Levin, a professor of Art History, American Studies, and Women Studies at Baruch College and the Graduate Center of CUNY, will read from her new book on Sunday April 15 at Spertus Institute of Jewish Studies. Becoming Judy Chicago is Levin’s seventeenth book as principal author, editor, and/or contributor. Her articles have appeared in numerous professional journals (including the Journal of Modern Jewish Studies and the Woman’s Art Journal) as well as mainstream publications like The New York Times, London Review of Books, Los Angeles Times, and Smithsonian Magazine.
To make a reservation, visit:
ALSO COMING SOON
Chicago’s Callisto Ensemble, founded in 2003, is making the work of Israeli composer Shulamit Ran a primary element of this year’s program schedule. According to founding member Stefan Hersh: “Shulamit’s music is ferociously intellectual in the best sense. It’s extremely well-conceived, well thought-out. Shulamit has developed her own language and her own tonality. It’s very earthy and sensual music, and demands technical capacity at the edge of what I know how to do.”
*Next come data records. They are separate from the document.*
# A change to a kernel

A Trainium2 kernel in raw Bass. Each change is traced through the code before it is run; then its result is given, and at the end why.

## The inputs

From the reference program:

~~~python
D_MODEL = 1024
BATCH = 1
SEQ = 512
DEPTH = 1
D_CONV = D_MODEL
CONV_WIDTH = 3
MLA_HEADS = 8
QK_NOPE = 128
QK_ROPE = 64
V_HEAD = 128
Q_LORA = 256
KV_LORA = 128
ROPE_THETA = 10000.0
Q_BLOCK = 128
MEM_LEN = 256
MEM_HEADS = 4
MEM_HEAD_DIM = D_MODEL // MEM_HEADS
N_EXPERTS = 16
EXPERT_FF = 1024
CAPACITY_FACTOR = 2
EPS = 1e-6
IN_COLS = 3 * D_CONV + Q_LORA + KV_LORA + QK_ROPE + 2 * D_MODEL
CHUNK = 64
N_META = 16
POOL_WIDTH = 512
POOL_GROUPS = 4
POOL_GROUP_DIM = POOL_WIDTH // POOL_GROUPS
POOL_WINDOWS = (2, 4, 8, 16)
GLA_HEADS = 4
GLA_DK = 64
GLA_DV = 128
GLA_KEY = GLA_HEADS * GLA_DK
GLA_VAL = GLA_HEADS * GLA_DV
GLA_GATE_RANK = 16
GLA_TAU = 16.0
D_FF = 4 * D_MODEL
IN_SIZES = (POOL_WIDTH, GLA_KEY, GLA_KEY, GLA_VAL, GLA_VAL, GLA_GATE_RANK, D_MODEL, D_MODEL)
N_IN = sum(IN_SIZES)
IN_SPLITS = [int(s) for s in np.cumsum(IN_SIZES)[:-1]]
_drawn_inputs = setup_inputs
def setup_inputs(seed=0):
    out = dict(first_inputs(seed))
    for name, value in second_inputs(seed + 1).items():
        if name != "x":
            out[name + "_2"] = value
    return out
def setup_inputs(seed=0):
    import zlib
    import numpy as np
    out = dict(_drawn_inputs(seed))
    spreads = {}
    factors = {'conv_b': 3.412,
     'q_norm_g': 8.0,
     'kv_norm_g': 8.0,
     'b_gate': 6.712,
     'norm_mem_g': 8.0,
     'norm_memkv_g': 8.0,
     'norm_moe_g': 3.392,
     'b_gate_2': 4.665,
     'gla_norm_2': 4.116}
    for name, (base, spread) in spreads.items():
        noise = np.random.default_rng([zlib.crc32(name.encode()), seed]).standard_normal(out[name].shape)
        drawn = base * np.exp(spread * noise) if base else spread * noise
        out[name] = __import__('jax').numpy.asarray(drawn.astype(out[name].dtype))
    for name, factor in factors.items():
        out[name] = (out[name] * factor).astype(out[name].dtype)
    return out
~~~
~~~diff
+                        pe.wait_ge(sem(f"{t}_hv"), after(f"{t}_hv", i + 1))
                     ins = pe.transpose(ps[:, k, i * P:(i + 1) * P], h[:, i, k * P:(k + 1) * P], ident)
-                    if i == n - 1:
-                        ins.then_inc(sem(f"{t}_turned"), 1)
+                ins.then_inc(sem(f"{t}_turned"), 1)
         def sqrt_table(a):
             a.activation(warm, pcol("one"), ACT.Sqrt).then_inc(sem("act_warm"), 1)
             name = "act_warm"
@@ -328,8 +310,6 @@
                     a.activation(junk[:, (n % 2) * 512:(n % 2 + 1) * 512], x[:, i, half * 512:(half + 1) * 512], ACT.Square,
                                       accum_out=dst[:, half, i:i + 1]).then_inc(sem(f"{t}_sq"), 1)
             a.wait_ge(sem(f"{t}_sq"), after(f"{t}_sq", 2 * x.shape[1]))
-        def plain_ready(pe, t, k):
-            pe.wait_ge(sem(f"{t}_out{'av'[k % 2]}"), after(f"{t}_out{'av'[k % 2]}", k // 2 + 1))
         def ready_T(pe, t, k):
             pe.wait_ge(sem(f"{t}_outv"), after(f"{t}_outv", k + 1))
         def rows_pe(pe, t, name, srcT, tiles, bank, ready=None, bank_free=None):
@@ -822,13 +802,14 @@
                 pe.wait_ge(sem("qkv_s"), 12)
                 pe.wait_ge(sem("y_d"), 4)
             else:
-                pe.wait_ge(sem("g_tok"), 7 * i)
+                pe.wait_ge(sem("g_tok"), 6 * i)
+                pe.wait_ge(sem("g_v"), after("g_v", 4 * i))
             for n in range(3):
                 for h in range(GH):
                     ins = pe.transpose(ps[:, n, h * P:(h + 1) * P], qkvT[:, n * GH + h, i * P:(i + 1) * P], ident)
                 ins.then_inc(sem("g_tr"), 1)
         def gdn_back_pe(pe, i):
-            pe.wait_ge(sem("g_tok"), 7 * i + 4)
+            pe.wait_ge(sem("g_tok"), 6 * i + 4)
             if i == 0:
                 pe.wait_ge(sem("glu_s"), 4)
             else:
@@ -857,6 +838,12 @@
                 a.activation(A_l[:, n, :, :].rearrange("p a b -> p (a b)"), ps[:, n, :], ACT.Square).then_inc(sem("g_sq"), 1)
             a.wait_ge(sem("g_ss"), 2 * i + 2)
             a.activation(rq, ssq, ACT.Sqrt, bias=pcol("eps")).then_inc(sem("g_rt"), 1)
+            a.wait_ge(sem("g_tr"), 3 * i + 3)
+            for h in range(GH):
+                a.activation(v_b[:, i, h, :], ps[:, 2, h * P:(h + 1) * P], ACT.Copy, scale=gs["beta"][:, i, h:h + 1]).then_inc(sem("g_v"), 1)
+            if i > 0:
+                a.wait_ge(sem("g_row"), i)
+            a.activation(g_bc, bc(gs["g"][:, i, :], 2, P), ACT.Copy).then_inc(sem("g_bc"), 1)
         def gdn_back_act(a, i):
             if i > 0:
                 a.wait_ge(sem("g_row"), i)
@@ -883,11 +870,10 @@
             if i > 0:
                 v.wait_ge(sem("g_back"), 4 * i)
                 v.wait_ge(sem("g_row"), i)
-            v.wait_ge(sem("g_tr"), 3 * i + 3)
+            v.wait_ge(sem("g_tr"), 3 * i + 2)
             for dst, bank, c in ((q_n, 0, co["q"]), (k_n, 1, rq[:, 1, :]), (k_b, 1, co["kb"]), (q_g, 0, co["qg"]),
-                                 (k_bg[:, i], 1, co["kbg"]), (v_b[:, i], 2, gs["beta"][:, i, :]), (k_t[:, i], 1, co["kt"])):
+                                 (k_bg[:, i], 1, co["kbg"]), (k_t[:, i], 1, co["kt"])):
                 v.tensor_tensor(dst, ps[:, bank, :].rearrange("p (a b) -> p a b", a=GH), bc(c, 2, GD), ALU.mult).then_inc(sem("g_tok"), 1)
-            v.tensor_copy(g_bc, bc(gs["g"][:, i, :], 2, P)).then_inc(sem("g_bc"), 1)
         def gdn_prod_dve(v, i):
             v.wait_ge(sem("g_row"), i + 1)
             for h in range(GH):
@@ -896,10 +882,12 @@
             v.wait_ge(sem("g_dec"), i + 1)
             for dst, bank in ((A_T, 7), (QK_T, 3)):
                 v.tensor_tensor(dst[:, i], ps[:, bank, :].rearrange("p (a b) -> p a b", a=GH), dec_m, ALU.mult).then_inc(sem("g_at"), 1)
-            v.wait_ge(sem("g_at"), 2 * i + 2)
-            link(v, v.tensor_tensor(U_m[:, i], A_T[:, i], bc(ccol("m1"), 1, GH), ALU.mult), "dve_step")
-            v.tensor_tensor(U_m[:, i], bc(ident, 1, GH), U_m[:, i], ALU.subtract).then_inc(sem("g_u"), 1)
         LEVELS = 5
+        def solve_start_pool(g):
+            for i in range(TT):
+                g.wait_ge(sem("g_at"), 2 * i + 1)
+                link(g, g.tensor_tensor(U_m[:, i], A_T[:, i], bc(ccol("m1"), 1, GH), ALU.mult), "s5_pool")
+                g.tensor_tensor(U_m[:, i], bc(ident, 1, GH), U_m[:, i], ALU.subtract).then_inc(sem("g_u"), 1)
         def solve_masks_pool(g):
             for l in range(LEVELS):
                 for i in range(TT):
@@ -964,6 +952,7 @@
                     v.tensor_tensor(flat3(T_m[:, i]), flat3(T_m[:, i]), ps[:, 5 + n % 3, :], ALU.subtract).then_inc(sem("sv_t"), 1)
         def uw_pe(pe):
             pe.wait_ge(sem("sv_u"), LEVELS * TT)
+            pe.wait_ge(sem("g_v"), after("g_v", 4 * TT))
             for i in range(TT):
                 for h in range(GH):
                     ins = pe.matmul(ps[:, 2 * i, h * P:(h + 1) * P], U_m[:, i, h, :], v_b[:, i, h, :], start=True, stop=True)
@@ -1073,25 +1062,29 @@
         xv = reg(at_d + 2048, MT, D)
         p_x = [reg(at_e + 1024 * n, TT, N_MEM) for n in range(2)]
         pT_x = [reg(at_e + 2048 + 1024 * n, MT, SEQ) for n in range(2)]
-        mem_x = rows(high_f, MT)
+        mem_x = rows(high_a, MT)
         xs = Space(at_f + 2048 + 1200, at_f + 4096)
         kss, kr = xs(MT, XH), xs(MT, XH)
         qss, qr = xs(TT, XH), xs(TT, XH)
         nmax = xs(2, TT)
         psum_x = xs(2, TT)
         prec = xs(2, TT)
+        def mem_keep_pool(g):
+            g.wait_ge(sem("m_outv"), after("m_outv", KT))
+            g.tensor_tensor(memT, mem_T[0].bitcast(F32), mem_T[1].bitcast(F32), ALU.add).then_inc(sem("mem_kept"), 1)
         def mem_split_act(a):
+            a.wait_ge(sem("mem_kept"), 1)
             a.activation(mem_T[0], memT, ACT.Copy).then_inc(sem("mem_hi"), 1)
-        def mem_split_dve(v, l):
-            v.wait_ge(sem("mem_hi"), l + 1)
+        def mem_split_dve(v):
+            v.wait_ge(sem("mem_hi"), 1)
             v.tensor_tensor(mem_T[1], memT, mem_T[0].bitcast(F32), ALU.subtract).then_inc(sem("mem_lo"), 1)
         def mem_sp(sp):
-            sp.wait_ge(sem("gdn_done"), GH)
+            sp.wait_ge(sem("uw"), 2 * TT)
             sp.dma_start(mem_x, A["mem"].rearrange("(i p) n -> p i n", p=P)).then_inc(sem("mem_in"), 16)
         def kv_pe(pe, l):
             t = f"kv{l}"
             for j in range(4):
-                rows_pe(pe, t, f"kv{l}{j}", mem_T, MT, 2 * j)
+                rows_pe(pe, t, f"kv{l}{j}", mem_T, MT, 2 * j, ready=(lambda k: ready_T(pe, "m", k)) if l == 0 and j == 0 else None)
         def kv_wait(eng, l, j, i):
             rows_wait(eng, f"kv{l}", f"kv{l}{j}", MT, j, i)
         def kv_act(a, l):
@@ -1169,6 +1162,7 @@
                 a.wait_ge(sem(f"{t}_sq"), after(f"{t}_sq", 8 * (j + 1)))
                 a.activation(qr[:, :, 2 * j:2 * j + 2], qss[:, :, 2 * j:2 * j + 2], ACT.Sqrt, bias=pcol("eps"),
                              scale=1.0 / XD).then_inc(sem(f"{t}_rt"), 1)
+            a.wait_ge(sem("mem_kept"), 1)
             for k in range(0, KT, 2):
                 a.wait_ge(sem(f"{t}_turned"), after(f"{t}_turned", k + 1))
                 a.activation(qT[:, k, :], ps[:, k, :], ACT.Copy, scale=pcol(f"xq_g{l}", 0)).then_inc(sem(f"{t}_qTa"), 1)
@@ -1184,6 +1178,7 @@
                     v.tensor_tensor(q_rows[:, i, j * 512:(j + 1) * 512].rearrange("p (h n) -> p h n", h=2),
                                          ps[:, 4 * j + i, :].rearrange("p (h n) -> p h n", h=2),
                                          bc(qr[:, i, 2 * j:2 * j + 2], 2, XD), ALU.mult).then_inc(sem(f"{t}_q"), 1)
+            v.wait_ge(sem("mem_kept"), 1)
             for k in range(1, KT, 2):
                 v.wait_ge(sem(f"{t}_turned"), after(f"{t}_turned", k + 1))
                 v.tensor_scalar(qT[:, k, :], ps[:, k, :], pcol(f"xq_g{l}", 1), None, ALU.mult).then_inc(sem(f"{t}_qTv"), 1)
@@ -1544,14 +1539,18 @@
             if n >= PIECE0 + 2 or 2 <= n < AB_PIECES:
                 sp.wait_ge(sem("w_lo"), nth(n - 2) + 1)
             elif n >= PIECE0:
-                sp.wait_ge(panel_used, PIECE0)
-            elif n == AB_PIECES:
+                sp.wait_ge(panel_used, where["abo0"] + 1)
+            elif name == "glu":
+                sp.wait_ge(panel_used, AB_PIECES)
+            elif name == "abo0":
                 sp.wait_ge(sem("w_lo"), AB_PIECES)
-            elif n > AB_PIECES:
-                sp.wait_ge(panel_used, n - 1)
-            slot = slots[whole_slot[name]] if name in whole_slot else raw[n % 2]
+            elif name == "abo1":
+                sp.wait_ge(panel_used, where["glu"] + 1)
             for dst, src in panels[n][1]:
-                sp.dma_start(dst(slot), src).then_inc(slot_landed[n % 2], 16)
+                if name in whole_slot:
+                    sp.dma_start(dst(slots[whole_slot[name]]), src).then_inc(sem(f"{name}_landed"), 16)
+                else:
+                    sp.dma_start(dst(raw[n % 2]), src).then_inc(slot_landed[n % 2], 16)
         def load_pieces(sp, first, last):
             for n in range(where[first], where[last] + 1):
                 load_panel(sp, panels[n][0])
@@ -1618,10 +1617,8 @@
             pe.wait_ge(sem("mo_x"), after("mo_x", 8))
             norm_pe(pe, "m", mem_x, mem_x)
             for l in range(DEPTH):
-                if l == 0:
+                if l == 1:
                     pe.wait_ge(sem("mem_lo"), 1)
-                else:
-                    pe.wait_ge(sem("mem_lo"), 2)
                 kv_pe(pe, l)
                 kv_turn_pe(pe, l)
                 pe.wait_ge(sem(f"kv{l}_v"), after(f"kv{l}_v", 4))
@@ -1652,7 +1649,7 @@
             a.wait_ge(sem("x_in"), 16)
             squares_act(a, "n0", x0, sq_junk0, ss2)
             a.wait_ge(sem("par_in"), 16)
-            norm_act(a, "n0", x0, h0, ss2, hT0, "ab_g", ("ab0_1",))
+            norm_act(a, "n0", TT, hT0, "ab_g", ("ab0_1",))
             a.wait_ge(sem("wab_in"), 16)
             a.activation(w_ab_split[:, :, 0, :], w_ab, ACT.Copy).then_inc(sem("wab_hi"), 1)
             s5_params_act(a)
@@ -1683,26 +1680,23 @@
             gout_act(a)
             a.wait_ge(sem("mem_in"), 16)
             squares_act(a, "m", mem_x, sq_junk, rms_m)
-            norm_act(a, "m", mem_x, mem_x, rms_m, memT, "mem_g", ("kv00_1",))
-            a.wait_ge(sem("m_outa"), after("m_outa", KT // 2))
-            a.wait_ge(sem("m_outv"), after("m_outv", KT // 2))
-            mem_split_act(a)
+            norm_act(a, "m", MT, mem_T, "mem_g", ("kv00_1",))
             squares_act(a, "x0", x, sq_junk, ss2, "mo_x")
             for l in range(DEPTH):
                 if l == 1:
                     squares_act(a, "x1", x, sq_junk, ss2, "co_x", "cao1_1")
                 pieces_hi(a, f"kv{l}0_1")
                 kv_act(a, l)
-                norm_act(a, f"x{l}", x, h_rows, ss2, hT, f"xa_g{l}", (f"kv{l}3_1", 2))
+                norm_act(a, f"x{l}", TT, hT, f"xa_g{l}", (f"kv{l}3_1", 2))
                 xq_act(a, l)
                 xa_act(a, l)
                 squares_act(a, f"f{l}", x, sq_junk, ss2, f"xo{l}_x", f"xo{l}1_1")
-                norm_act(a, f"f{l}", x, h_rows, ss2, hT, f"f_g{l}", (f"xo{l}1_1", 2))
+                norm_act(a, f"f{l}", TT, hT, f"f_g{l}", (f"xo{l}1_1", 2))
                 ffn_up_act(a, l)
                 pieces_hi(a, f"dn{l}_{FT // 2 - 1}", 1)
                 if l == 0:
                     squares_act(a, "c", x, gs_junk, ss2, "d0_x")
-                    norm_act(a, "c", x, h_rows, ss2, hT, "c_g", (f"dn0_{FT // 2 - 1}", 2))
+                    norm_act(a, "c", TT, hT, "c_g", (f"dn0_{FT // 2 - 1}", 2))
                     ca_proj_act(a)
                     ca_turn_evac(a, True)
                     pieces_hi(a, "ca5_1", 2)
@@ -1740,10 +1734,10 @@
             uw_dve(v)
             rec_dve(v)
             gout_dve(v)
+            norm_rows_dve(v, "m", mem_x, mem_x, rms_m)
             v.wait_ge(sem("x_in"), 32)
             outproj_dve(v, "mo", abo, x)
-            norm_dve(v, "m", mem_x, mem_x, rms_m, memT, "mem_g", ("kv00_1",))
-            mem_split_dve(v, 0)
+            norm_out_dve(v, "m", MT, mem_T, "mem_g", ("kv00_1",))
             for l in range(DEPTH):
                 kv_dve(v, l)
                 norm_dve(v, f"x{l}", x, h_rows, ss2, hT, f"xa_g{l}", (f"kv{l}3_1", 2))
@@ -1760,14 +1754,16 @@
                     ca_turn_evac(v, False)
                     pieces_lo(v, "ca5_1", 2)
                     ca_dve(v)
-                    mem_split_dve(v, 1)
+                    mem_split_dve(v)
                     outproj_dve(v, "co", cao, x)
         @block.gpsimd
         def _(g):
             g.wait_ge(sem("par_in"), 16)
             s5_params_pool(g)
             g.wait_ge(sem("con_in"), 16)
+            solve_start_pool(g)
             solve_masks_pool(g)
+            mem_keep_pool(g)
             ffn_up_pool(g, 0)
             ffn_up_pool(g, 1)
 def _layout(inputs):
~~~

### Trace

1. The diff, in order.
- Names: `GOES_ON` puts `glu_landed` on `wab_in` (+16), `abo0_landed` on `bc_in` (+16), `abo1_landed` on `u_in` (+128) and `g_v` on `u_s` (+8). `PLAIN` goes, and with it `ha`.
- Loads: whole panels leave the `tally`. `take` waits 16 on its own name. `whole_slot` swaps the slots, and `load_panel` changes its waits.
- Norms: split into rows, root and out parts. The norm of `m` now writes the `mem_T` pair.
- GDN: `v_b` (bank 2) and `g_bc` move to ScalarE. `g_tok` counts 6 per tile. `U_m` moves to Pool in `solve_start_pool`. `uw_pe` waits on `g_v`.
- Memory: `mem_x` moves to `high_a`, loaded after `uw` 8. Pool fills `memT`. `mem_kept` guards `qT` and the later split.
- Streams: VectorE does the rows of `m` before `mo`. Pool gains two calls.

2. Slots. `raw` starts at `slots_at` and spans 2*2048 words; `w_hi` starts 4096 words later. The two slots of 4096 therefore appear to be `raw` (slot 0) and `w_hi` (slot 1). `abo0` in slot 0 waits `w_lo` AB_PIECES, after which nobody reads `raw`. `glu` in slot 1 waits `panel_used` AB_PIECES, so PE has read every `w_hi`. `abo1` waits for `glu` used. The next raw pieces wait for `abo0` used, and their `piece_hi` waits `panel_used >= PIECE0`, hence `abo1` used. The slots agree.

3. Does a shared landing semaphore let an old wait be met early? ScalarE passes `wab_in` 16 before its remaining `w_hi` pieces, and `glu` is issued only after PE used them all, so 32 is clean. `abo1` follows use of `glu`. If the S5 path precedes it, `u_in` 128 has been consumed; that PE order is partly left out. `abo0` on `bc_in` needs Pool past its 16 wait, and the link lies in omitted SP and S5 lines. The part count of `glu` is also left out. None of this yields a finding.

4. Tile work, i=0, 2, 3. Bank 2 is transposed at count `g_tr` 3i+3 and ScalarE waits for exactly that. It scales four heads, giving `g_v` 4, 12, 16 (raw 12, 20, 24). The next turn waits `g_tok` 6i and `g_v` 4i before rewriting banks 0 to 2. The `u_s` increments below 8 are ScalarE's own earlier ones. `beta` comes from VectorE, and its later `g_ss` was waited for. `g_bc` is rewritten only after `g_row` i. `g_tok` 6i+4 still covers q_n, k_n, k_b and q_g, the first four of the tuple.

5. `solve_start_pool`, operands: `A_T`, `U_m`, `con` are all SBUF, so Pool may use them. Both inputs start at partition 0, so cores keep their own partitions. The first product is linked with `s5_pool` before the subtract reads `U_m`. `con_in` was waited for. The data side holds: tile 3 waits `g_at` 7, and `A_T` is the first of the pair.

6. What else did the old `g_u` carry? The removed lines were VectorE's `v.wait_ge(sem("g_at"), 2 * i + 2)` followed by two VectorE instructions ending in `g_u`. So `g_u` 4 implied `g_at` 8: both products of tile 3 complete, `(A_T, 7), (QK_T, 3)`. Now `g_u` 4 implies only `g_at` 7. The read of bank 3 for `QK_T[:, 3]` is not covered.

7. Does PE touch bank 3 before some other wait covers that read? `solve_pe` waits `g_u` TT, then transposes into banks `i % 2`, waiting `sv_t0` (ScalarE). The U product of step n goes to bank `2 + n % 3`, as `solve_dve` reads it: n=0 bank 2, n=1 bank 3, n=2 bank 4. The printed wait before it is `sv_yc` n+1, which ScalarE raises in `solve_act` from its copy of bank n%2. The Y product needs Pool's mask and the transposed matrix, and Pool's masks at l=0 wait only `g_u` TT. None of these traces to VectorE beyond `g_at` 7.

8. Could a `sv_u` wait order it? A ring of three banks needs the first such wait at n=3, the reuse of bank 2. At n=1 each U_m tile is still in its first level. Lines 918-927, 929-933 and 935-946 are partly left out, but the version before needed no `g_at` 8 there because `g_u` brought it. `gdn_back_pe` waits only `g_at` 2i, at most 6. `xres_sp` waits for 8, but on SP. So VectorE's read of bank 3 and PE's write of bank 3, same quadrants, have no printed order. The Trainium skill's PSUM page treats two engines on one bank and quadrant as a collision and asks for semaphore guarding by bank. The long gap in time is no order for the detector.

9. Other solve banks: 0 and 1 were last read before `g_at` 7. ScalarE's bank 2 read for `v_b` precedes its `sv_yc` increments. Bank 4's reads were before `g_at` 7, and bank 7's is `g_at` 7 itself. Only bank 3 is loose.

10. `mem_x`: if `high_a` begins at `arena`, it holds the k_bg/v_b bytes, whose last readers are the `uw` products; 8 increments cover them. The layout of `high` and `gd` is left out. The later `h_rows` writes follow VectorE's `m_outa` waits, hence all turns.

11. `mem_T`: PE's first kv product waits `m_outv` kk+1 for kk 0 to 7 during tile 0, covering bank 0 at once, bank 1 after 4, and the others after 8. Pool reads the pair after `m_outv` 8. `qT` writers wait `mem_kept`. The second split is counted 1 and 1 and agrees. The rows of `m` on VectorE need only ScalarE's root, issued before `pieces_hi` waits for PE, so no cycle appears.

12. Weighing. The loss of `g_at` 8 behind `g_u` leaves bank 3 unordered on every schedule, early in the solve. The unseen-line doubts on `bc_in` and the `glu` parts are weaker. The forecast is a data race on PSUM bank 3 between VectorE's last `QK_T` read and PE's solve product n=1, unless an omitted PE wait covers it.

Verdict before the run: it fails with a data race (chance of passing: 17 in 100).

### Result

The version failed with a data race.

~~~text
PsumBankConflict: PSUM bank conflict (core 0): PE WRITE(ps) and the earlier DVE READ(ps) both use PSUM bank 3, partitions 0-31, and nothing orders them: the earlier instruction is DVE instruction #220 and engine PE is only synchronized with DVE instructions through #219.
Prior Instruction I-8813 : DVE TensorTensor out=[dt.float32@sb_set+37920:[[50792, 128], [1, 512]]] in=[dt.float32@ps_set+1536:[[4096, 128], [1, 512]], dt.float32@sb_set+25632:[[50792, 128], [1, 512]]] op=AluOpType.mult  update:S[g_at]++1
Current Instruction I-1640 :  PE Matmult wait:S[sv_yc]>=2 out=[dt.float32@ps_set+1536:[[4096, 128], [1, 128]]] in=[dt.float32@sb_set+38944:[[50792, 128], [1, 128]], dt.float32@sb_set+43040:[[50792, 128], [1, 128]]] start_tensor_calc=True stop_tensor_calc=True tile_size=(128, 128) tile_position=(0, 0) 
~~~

Since Ran teaches at the University of Chicago (where she is the William H. Colvin Professor in Music), she has been available as a resource during rehearsals. “For us, the experience of working with a living composer, and especially someone who’s as intelligent and articulate as Shulamit is, really informs what happens when we go back and work on old music,” says Hersh. “The experience of seeing how composers react when we play their music for them and when they have their suggestions and adaptations based on what we do, it really elasticizes our sensibilities about old music.”
In addition to Hersh, who plays the violin, the members of the Callisto Ensemble include violinist Robert Waters, violist Roger Chase, and cellist Julian Hersh. Their first April concert is scheduled for Monday, April 23, at the Chicago Music Institute in Evanston. The next night, Tuesday, April 24, they will repeat the program at the Merit School of Music in Chicago’s West Loop neighborhood.
To purchase tickets, visit:
http://www.callistoensemble.com
To learn more about Shulamit Ran, visit:
http://experts.uchicago.edu/experts.php?id=125
Callisto will perform Shulamit Ran’s “Fantasy Variations for Solo Cello” on WFMT radio on the evening of April 9, and they are also planning a program of Jewish music to be performed at North Shore Congregation Israel in Glencoe on Sunday May 6.
Chicago Palestine Film Festival
Gene Siskel Film Center is collaborating with organizers of the Chicago Palestine Film Festival to present a series of films from April 14 through April 26. I haven’t seen any of these films yet, but I will try to go to as many as possible and report back to you next month. For program information consult the GSFC website:
http://www.siskelfilmcenter.org
CURTAIN CALL
Anatevka bloomed anew last month in Munster, Indiana, during a delightful five-week run at the Theatre at the Center. Once back home in Chicago, I called director Bill Pullinsi to follow-up on some of the details. I told Bill that, as a Fiddler on the Roof aficionado, I was delighted to see that he’d kept Yente’s number “The Rumor” in Act Two even though many productions eliminate it (as did the film version). “’The Rumor’ is a cute number that lightens things up a little bit,” Pullinsi agreed. “I’ve done Fiddler six times and I’ve never done the show without ‘The Rumor.’ The audience always likes it.”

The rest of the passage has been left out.